The afore-mentioned Valley Blythe Kirkham mentioned at another time her uncle and aunt watched the battle from a few hundred yards away-- "Only a quarter of a mile away, in the ancient cemetery, on the hill overlooking the battle ground, two curious spectators, very much scared and frightened, hid behind a large oak tree, while the battle of Albany was in progress." With my map tool, actually it was a half mile away, but who's counting....
The "ancient cemetery," found a quarter mile from the battle site is called the Stokes Cemetery. And it is in fact ancient. It has a headstone where the deceased past away in 1822. This reference of the aunt and uncle watching from the cemetery seals the site location. In hunting that cemetery I found it, and it turns out there's a Battle of Albany monument on site which was erected in 1988 in the cemetery. Says it was put there on the site of the battle. But not exactly. More accurately it was placed near the site of the battle. The pinpoint site of the battle is now Hiway 210 due south across the field from where Twister Road in Old Albany-proper intersects with 73rd Street. (With the precise descriptions from 1936 hiding in my research it didn't take a lot of looking through land records like I thought it might).

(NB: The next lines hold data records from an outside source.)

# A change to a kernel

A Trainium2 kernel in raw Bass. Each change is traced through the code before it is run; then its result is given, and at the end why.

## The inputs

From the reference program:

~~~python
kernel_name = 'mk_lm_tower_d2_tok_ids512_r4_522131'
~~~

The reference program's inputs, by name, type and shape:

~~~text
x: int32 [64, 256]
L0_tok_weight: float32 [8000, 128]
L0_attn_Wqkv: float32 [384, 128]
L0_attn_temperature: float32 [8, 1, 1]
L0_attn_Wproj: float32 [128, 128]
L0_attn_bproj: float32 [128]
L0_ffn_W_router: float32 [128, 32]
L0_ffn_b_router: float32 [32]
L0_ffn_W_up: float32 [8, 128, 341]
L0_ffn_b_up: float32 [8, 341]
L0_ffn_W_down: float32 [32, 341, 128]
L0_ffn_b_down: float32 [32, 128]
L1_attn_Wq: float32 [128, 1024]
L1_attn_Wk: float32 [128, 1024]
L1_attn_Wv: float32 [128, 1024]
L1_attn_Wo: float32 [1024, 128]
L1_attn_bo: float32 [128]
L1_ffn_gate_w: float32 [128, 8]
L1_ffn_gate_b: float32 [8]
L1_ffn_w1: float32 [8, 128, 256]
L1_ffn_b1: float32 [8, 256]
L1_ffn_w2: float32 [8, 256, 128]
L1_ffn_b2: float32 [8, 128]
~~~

Hunt up the Ray County 1877 plat map, and look in Camden Township just south of Albany....where the road hairpins from east-west to due south. That's the road Baker decoyed Anderson down, right up to the turn.

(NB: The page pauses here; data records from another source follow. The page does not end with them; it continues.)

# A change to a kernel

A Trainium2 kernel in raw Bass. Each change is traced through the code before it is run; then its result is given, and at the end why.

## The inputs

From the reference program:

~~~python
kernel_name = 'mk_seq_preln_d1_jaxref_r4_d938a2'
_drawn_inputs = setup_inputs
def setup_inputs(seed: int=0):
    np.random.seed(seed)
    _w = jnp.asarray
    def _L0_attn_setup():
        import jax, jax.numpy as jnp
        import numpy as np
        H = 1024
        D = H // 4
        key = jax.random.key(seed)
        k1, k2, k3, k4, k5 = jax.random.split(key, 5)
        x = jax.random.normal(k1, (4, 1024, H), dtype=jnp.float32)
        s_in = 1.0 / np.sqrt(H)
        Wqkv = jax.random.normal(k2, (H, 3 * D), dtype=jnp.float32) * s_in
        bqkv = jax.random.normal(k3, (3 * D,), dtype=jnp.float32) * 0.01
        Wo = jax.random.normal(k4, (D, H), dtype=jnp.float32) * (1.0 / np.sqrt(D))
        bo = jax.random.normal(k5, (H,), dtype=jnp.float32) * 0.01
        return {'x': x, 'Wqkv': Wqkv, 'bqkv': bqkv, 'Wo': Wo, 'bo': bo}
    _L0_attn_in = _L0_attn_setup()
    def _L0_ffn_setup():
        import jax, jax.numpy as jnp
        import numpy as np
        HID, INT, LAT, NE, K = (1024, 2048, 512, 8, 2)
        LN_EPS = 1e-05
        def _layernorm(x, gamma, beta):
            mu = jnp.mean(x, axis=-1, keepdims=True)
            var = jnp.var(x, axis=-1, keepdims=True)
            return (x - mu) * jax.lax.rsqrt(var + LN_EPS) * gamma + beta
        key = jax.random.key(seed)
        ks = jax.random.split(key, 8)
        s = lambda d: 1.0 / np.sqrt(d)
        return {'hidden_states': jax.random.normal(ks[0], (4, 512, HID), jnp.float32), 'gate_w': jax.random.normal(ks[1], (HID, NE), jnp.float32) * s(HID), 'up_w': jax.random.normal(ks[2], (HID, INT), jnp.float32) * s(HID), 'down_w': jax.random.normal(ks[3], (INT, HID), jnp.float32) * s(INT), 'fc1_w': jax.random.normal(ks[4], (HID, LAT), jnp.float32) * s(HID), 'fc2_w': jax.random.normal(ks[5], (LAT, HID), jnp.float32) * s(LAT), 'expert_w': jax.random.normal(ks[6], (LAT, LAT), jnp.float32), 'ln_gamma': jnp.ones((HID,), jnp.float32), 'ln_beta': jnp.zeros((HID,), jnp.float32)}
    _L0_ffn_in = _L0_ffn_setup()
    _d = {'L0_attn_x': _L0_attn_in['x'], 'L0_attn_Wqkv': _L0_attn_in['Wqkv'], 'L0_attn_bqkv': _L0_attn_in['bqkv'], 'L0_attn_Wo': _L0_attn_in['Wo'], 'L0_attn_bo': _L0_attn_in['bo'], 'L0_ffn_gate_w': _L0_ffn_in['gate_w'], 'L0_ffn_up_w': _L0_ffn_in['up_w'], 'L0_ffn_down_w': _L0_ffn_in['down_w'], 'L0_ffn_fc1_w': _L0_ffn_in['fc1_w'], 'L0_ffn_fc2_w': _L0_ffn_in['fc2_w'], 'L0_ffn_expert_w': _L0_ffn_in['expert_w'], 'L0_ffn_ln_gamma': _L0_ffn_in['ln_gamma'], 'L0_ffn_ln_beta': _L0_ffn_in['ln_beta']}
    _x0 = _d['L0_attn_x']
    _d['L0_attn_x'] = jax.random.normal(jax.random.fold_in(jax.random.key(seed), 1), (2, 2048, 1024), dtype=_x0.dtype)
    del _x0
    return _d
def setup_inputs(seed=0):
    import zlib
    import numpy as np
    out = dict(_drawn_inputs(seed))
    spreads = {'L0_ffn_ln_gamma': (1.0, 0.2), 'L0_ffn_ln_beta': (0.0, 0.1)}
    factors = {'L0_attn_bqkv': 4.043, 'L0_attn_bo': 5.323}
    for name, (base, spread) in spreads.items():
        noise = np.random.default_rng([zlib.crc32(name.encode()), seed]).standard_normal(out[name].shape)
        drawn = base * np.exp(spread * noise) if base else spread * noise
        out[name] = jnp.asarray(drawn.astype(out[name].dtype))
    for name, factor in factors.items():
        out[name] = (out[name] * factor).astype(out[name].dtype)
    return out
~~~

Now go back and check out my previous post about the battle being fought at a L-curve where i didn't have point of reference compass directions, just the right or left turns the riders made. As I stated in my previous post, the riders were going towards 6-clock position and turned to 9-oclock. Having more info now, in that description 6 oclock position was east. The turn towards 9 oclock moved them south....
The L-curve isn't there anymore, and the east-west road, now a paved highway, just keeps on going east. No treed areas either. Just road and grain fields.... Looking on a modern day map, current day Brashears Road wasn't there back then either so don't let that confuse you. The now-disappeared L turn south and point of battle contact/death site of Anderson was 753 feet/.143 miles east of current Brashears intersection on Hwy 210. How's that for pinpoint...?
Should be several thousand or more spent bullets all over that area, primarily towards the west, and the south -- taking into account how the Feds were positioned in the ambush, and against Confederate Capt. George Hendley's subsequent lost-to-history untold ill-fated classic two-wave formal cavalry charge attempting to dislodge and overrun the feds (more on that to come).